Я снял с локтя захваченную с собой веревку с крюком на конце и повернулся к ней. Она дрожала от холода, но старалась сохранять бодрый вид. Сняв с себя камзол, я накинул его ей на плечи и помассировал их, чтобы согреть. Затем спросил:
– Бэзил, случайно, не говорил, как выглядит Слеза?
Эстель покачала головой:
– Нет. Киаран?
– Да?
– Мы ведь найдем ее, правда?
Лгать не хотелось. Но и пугать Эстель – тоже.
– Найдем, если только она действительно здесь, – ответил я, невольно хмурясь. – Я сейчас спущусь вниз, а ты будешь ждать меня на этом месте. Если меня долго будет…
Эстель молниеносно впилась пальцами в мою руку.
– Нет. Я пойду с тобой.
– Не пойдешь, – отрезал я. – Я понятия не имею, что там внутри. Тьма побери, Эстель, я не слышал, чтобы хоть кто-то из тех, кто спускался в жерло за Слезой, возвращался оттуда!
Я тут же пожалел о своих словах. Ее глаза расширились, в них всколыхнулась тревога… и решимость.
– Пойду, – упрямо заявила она. – Я хочу быть рядом, что бы ни случилось.
Я не видел смысла в этом споре, который мог оказаться бесконечным. Просто молча вонзил крюк в заледеневшую поверхность Царуса и, сбросив веревку вниз, начал свой спуск, повторив:
– Оставайся здесь, Эстель, – впрочем, не сильно надеясь, что она меня послушает. И не ошибся. Эстель начала спускаться по верёвке вслед за мной. В конце концов, мне не осталось ничего иного, как заключить ее в свои объятия, и вместе со своей драгоценной ношей продолжить спуск.
Ноги скользили по льду, и каждое движение приходилось тщательно выверять. По мере продвижения вниз я внимательно оглядывал все, что нас окружало, пытаясь заметить, возможно, какие-то потайные уголки в стенках вулкана. Но сквозь слои льда ничего необычного не проглядывалось. Я говорил себе, что отчаиваться рано, и руки Эстель, сомкнувшиеся на моей шее, давали мне сил для каждого следующего шага.
А потом веревка оборвалась.
Приземление оказалось неожиданно мягким. Падая, я выпустил крылья, но они оказались бессильны, потому что нечто более мощное засосало нас в свой водоворот. Тогда я прижал Эстель к себе крепче, ожидая неизбежной боли, которая должна сотрясти тело при соприкосновении с твердой поверхностью после падения с такой высоты. Но боли не было. Ноги вдруг почувствовали под собой надёжную опору, а удар был таким слабым, будто я спрыгнул на землю с расстояния не более метра.
В первую очередь я убедился в том, что Эстель цела. На ней, как и на мне, не было ни единой царапины, лишь лицо носило отпечаток пережитого волнения. Тогда я позволил себе оглянуться по сторонам.
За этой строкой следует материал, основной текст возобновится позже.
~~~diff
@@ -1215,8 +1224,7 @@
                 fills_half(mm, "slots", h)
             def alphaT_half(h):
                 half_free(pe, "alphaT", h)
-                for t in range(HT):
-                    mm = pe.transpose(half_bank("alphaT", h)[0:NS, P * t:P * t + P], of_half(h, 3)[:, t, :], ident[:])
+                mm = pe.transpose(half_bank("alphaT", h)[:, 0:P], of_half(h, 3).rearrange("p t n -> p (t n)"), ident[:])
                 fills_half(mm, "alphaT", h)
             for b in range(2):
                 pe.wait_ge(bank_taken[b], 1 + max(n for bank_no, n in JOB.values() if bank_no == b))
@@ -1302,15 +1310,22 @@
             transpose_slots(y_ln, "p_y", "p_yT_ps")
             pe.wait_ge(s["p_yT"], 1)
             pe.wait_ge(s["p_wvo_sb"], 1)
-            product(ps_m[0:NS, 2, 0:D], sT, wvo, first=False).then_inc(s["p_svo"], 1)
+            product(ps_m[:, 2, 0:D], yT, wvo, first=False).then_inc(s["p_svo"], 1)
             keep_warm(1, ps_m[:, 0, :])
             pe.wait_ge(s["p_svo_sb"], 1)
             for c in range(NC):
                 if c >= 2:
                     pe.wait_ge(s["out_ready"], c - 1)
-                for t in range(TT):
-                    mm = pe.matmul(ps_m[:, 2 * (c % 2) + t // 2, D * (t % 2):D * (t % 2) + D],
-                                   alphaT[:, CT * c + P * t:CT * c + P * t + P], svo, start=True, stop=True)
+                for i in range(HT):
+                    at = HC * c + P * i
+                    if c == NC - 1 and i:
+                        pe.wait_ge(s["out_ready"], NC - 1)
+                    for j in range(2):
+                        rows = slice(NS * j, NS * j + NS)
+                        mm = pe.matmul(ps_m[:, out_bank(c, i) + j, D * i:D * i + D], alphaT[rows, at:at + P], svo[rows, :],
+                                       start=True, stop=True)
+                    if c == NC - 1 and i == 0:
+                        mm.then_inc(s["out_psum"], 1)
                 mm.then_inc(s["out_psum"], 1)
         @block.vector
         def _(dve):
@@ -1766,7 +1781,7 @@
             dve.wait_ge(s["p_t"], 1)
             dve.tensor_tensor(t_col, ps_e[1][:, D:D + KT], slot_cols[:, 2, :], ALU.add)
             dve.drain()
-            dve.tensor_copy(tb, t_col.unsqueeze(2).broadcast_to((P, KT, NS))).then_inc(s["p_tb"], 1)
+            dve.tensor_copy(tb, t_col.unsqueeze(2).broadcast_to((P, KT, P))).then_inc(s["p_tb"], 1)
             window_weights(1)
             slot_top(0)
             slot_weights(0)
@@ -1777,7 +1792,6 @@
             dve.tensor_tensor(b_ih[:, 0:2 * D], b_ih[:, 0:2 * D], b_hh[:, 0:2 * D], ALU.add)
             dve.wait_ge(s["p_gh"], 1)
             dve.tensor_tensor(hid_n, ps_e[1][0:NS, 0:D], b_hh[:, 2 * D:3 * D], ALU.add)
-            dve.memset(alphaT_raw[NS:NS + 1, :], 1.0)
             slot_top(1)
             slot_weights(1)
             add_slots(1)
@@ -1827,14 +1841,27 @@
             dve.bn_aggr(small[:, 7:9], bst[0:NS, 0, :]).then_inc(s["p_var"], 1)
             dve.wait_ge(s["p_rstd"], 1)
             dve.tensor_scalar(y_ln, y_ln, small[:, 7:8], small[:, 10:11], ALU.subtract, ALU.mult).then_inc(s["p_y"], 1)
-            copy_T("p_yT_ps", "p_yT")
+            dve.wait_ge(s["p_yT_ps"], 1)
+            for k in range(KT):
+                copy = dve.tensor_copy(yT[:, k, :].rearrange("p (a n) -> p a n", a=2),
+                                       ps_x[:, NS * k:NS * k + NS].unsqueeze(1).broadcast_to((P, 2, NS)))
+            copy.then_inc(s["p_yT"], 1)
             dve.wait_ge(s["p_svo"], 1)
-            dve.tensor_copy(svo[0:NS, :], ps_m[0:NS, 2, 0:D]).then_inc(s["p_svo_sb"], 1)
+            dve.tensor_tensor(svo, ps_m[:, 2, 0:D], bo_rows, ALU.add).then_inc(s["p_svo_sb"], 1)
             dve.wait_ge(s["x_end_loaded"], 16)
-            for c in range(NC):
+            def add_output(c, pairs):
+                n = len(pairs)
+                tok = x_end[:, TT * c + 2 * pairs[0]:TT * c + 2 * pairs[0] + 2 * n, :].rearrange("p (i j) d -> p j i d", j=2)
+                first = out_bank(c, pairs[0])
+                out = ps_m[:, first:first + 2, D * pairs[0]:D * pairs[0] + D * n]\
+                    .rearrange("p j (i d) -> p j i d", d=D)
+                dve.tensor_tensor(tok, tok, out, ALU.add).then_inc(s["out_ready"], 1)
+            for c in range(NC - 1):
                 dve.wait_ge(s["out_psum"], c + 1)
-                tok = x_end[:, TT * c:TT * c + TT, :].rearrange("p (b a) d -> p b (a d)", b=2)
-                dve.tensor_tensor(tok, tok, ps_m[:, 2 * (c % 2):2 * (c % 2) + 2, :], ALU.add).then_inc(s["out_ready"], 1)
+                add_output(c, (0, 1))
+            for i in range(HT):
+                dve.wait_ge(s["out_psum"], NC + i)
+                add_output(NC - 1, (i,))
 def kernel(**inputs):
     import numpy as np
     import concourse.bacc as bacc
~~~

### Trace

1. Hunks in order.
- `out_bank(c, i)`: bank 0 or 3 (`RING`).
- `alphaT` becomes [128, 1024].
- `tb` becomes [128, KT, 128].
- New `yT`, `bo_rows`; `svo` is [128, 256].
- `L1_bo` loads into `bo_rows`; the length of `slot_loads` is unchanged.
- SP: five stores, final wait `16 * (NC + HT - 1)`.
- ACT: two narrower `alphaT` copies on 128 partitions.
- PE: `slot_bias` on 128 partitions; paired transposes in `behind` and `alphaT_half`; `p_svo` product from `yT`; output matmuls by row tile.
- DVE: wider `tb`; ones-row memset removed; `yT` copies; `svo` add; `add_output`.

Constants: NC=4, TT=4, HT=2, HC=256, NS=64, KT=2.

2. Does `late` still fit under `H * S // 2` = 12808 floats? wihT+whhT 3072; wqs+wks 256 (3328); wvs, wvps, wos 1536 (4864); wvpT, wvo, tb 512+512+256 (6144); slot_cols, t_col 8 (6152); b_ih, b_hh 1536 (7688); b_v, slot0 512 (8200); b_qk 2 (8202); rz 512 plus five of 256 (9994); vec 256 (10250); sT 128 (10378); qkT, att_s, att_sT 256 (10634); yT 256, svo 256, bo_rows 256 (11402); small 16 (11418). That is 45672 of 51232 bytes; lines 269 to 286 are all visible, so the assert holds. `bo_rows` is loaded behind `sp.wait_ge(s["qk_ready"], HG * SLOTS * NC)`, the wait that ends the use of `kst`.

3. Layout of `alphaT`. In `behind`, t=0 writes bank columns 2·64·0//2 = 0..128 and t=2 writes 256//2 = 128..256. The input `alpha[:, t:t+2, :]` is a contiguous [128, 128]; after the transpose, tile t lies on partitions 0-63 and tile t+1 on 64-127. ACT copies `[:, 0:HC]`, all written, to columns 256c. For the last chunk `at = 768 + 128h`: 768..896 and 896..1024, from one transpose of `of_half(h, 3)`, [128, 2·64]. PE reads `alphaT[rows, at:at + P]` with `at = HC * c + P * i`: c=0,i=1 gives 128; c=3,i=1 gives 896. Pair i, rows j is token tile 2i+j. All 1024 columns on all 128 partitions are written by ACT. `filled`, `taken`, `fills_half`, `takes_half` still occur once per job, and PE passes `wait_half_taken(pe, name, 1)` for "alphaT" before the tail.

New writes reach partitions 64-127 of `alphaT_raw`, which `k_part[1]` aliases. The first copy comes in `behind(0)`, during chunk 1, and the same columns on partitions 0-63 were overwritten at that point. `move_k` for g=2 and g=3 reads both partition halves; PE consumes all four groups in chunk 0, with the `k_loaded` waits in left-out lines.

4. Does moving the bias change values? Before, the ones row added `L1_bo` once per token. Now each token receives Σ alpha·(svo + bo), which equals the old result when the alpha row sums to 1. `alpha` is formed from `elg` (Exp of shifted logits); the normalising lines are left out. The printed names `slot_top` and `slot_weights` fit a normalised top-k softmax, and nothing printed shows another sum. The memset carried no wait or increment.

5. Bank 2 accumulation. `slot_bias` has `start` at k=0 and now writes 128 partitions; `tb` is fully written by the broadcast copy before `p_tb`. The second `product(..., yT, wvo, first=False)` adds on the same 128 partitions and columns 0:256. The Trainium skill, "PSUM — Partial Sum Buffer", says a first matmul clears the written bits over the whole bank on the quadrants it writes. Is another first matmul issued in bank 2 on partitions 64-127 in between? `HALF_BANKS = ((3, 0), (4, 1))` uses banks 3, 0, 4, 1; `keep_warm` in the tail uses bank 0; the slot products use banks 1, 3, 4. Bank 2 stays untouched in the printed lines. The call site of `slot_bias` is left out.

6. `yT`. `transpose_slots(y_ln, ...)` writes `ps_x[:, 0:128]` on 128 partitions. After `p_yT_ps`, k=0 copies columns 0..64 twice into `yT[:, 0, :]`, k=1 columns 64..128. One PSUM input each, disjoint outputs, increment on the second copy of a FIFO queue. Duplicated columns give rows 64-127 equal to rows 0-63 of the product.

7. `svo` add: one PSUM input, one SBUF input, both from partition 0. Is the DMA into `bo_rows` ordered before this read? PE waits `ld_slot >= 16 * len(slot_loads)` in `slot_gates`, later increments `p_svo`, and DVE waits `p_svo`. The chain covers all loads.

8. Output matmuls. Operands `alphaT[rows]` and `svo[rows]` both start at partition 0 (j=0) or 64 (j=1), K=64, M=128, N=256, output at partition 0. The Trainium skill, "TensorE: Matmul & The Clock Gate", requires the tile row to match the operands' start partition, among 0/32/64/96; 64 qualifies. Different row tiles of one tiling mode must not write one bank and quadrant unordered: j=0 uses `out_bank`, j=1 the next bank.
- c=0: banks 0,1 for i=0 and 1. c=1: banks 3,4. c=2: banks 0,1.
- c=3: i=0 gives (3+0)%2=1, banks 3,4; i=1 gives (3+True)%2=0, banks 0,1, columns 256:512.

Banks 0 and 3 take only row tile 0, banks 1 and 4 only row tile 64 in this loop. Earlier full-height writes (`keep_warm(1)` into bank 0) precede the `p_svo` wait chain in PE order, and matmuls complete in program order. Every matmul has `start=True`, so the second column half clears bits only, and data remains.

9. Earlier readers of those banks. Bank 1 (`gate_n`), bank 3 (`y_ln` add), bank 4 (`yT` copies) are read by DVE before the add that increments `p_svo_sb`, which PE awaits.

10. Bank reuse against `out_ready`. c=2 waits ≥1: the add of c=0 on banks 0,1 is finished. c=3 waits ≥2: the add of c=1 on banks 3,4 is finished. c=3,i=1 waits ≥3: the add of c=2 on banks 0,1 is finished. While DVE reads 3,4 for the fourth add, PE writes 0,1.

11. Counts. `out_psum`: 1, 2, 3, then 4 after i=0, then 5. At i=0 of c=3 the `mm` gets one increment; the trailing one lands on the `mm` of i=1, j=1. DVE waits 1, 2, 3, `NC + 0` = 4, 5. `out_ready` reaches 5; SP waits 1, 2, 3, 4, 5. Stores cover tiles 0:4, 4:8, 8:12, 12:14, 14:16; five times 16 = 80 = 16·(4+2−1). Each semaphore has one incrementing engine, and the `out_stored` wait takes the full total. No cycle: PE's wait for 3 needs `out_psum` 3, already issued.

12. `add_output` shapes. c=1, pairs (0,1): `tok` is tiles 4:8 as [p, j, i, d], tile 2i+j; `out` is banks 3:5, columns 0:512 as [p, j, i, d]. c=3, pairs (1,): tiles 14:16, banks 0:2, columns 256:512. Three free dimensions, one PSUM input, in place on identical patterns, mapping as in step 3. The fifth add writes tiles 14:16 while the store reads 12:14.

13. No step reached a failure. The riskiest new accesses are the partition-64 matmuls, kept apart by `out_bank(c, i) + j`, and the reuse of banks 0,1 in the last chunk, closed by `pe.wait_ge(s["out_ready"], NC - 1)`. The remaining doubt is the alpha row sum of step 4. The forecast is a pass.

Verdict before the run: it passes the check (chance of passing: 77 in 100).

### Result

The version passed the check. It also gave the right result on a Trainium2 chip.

Мы оказались в помещении, имевшем форму круга. Его купол был таким высоким, что уходил в невидимые глазу выси. Стены блестели и переливались сиянием миллионов драгоценных камней, которыми были полностью покрыты, отчего зал наполнялся загадочным голубоватым свечением. В камнях я узнал аурус, бывший чем-то сродни земному бриллианту.
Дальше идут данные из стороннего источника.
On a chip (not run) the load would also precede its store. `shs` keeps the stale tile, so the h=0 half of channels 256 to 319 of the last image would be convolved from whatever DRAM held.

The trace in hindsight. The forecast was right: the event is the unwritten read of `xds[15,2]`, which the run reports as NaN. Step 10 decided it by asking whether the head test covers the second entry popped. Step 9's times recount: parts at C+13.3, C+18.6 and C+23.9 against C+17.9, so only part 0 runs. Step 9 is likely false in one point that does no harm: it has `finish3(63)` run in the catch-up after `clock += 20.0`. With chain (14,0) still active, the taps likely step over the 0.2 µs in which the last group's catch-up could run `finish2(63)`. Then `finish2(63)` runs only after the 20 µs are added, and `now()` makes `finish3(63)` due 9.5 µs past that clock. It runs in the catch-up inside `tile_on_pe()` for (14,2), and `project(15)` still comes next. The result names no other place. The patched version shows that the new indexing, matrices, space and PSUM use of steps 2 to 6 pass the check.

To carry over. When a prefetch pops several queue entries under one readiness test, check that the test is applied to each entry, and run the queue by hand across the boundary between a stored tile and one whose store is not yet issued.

Мебель из белого дерева с ручками и орнаментом из золота была настолько роскошна, что подобной ей я не видел ни у одного правителя многочисленных кланов Шезгарта. Диваны и кресла на золочёных ножках были обиты белым шелком, и все это производило впечатление красоты сколь совершенной, столь же и отталкивающей своей безжизненностью.